2) Legal Fees By Contract
If a claim for breach of contract arises, it is possible that the prevailing party can turn to the language of the contract to have the other side pay the legal fees. In such situations, it is important to note that New Jersey has a strong policy disfavoring shifting of attorneys' fees. See N. Bergen Rex Transp. v. Trailer Leasing Co., 158 N.J. 561, 569-70 (1999). Such a policy has been grounded in the notion "that sound judicial administration is best advanced if litigants bear their own counsel fees.” Department of Envtl. Protection v. Ventron Corp., 94 N.J. 473, 504 (1983).

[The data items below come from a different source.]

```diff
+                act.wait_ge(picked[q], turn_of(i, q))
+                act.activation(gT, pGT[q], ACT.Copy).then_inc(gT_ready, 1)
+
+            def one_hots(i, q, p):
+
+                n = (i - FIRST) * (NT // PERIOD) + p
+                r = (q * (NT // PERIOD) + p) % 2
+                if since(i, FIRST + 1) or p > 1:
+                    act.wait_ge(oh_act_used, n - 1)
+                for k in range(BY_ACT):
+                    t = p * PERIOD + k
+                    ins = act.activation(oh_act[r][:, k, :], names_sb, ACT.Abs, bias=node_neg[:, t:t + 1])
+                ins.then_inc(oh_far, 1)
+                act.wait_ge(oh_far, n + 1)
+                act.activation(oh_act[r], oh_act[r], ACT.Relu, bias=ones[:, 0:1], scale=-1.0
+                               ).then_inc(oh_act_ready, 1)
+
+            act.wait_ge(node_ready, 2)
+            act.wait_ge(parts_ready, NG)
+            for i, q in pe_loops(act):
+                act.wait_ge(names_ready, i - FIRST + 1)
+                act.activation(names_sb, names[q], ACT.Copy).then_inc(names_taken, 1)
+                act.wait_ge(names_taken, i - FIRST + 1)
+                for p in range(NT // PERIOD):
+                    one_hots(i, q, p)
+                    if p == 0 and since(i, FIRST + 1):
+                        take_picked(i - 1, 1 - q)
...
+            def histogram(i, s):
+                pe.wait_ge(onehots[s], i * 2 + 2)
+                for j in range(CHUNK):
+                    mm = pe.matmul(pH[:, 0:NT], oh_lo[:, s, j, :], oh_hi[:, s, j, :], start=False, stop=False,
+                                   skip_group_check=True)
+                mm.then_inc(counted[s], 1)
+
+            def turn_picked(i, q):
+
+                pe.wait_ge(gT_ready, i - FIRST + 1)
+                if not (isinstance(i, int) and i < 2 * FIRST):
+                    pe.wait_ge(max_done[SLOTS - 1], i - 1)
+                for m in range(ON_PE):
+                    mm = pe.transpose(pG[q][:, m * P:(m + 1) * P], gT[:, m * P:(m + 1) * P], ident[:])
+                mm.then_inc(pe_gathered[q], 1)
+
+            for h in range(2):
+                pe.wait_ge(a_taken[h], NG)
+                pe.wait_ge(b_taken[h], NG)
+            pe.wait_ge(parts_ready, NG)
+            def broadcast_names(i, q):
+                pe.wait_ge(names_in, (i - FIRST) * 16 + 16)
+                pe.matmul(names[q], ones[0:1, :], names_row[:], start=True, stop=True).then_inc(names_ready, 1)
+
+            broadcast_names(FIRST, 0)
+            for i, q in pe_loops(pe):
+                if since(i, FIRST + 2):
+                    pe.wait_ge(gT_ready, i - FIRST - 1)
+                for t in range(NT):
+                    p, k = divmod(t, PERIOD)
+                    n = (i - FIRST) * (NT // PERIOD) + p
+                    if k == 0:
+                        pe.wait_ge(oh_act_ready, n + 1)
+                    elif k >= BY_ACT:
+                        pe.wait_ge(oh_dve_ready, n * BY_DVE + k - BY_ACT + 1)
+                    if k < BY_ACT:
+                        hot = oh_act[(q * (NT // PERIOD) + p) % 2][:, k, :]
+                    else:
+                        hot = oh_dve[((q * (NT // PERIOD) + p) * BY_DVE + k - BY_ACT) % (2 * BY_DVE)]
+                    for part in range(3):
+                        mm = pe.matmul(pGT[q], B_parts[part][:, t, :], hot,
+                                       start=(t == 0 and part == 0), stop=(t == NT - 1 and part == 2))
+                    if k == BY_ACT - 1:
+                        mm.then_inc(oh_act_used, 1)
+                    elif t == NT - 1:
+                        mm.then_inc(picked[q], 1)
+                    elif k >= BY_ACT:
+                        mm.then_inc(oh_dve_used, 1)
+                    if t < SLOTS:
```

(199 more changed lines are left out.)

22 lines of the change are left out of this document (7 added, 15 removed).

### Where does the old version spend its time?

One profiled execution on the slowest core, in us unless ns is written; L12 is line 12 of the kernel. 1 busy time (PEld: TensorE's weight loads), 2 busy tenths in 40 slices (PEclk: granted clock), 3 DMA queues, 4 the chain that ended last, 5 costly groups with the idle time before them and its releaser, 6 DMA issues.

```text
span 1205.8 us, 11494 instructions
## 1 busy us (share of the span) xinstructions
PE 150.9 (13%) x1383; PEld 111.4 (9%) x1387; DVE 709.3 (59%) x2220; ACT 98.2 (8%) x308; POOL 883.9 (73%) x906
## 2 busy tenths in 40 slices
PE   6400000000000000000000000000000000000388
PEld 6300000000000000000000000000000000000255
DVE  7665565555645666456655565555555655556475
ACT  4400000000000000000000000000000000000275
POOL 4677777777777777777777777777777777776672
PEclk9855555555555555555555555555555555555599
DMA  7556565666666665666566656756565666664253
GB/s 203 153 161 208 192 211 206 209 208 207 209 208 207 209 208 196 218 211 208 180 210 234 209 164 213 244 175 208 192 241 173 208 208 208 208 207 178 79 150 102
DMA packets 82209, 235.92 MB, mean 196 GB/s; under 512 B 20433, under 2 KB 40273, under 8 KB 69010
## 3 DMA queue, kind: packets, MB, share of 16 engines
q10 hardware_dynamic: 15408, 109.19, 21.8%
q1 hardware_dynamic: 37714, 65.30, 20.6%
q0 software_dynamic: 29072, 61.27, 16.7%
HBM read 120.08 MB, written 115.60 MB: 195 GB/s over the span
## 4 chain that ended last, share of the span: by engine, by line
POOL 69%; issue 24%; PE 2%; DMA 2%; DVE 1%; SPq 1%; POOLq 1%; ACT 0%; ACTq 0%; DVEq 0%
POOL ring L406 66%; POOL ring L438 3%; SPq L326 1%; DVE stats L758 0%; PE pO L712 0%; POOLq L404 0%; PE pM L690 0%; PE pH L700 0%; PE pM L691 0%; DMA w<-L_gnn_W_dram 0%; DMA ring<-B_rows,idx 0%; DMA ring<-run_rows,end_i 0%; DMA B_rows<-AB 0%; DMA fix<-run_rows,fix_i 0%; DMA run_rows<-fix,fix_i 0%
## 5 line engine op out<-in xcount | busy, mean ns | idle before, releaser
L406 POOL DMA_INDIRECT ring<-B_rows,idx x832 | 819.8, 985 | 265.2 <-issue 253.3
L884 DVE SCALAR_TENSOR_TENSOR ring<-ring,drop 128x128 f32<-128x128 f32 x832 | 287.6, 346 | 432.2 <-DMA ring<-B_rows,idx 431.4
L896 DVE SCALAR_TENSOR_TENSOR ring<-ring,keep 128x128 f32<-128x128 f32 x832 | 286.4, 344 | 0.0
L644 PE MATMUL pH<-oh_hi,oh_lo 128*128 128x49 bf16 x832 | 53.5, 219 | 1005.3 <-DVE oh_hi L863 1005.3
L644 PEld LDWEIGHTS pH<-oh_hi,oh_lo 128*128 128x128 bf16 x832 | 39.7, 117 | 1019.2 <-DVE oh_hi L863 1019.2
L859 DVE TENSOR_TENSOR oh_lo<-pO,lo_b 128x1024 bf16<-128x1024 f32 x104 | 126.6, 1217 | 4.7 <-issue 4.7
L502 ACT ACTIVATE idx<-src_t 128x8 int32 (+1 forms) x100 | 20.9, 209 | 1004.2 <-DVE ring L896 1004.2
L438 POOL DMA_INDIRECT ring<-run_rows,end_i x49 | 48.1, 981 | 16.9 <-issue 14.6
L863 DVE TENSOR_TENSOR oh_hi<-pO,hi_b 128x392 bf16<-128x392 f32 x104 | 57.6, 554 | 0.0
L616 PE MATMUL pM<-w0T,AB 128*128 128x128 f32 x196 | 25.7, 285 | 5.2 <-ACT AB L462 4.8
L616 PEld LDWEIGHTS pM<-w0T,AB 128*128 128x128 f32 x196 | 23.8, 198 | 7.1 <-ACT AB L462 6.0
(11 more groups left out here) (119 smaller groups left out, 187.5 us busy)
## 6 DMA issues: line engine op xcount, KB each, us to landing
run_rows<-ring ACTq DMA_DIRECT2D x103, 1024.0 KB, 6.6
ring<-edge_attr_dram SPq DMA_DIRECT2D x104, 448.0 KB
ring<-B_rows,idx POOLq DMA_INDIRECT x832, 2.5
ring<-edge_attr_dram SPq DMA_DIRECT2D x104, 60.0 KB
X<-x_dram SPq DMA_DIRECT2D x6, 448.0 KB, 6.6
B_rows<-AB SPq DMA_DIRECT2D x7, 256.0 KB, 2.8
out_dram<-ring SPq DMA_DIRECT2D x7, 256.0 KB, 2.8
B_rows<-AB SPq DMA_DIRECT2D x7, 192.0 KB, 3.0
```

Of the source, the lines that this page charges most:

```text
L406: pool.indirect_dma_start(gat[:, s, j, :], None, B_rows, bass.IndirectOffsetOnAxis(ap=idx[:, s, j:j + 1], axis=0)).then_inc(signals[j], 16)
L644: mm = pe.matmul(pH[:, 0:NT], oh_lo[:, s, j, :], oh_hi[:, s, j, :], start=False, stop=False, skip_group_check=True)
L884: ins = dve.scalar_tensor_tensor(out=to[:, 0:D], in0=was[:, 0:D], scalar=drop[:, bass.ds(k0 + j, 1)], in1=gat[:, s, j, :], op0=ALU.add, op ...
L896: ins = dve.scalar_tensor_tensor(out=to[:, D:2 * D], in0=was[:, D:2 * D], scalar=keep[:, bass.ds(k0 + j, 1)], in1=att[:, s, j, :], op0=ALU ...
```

Many times, however, parties to a contract may expressly agree that, in the event of litigation, the losing party pays the other side’s attorneys' fees. If such a provision is clearly stated in the agreement, then a New Jersey Court can order the payment of fees at the end of a litigation. See Satellite Gateway Communications, Inc. v. Musi Dining Car Co., 110 N.J. 280, 286 (1988). Importantly, when such a contractual fee-shifting provision exists, however, the Court must strictly construe the provision in light of the general policy disfavoring the award of attorneys' fees. McGuire v. City of Jersey City, 125 N.J. 310, 327 (1991). Therefore, while such “fee-shifting” provisions can be enforceable, they must be carefully worded, and will be the subject of Court scrutiny. Here at Weir Attorneys, we see these types of contracts most often in the case of partnership disputes, breach of contract actions, and commercial landlord/tenant matters.

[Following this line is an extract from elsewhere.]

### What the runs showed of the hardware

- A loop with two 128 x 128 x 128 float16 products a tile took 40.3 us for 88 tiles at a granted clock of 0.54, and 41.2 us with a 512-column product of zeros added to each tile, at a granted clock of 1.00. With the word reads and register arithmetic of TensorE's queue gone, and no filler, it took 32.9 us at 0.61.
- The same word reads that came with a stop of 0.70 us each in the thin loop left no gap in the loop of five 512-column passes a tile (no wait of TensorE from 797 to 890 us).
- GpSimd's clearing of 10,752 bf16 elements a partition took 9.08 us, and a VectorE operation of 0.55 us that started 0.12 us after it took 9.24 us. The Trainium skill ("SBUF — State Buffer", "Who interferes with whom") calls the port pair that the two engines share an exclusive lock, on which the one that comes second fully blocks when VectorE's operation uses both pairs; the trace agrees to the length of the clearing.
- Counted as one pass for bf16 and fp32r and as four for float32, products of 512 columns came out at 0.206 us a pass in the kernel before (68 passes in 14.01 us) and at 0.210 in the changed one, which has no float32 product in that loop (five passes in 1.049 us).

3) Legal Fees by Court Rule
Finally, in addition to having the other side pay your legal fees through a statute, or contract, one can possibly turn to the New Jersey Rules of Court that allow fee-shifting in certain situations. Indeed, New Jersey Court Rule 4:42-9 is entitled “Attorney’s Fees,” and subsection (a) expressly provides for “Actions in Which Fee is Allowable.” These includes various actions upon a liability or indemnity policy of insurance, actions to foreclose tax certificates, as well as probate actions.

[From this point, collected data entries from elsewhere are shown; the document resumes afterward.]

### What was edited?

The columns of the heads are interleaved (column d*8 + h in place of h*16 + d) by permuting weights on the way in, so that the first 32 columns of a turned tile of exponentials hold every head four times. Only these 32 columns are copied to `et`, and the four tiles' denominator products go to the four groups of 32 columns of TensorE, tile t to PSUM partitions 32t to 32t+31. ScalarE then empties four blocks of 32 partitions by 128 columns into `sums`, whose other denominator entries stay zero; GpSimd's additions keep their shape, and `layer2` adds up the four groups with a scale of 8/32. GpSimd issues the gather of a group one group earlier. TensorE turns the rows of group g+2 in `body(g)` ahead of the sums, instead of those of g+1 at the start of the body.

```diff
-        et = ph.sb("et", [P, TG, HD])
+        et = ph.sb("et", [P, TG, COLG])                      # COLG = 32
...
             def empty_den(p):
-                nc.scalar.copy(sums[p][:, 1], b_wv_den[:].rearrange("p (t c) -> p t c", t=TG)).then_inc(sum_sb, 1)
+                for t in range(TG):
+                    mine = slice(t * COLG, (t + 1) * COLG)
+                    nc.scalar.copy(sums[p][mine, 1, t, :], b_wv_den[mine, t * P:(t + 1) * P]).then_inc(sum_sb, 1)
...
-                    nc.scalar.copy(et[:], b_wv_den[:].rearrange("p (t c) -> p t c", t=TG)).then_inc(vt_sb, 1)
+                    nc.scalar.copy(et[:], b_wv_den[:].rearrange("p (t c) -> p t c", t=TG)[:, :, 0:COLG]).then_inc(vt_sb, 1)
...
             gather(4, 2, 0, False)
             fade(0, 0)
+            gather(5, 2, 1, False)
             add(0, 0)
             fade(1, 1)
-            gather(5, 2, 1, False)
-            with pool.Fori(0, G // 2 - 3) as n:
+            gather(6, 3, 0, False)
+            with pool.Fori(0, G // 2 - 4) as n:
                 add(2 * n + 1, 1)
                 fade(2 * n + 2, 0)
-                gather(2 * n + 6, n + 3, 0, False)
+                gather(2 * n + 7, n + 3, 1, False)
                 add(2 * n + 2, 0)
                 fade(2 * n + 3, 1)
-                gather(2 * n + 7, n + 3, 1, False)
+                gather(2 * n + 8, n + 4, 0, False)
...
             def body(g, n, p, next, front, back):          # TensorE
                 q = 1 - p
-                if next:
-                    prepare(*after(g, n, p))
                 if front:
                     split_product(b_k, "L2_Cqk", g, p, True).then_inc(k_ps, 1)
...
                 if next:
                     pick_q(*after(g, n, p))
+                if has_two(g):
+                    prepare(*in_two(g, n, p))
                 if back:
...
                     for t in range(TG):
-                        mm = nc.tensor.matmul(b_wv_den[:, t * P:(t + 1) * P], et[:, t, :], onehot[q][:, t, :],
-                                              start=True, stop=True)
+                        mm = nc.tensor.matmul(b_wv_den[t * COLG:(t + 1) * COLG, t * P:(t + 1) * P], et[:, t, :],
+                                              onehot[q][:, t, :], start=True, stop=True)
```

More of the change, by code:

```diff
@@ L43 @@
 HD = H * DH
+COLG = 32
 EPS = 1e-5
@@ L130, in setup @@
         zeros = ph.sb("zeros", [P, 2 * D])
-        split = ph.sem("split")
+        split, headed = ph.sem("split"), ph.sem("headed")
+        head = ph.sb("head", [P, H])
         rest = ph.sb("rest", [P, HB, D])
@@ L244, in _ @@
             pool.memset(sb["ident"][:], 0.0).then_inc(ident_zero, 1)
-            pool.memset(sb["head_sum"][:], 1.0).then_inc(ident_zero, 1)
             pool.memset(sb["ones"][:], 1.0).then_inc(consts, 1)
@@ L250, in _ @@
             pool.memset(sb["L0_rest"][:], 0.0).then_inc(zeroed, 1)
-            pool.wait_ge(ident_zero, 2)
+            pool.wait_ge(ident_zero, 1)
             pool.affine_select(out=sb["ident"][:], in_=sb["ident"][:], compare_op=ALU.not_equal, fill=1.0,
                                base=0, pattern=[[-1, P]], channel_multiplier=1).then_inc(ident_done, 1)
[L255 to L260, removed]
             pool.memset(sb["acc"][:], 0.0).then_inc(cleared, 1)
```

We find many cases where individuals want to challenge a will but are unsure how they can afford a competent lawyer to go about doing that. R. 4:42-9(a)(3) provides that “In a probate action, if probate is refused, the court may make an allowance to be paid out of the estate of the decedent. If probate is granted, and it shall appear that the contestant had reasonable cause for contesting the validity of the will or codicil, the court may make an allowance to the proponent and the contestant, to be paid out of the estate.”
Therefore, the literal reading of the Rule allows an award of fees when there is a reasonable challenge to the probate of a Will, even though the contestant of the will ultimately loses the case. In fact, The New Jersey Supreme Court in In re Reisdorf, 80 N.J. 319, 326 (1979) held that “courts will normally allow counsel fees to both proponent and contestant in a will dispute.” As such, if you believe there is a valid reason to contest a will, such as undue influence, it is possible that, even if you lose, you could recover the fee from the estate. Importantly, whether or not a litigant has a “reasonable cause” for contesting a will, and therefore entitled to reimbursement of fees, is left to the sound discretion of the Court. This means that the award of fees will be based on many factors and the specific details of each case. These types of cases require complicated litigation and consultation with a licensed attorney prior to bringing such a matter is a must.
Here are Weir Attorneys, we are always looking for ways to effectively litigate our cases while maintaining cost-efficient representation. As such, when possible, we always have an eye towards instances and cases where we can get the other party, rather than our clients, to pay our fees.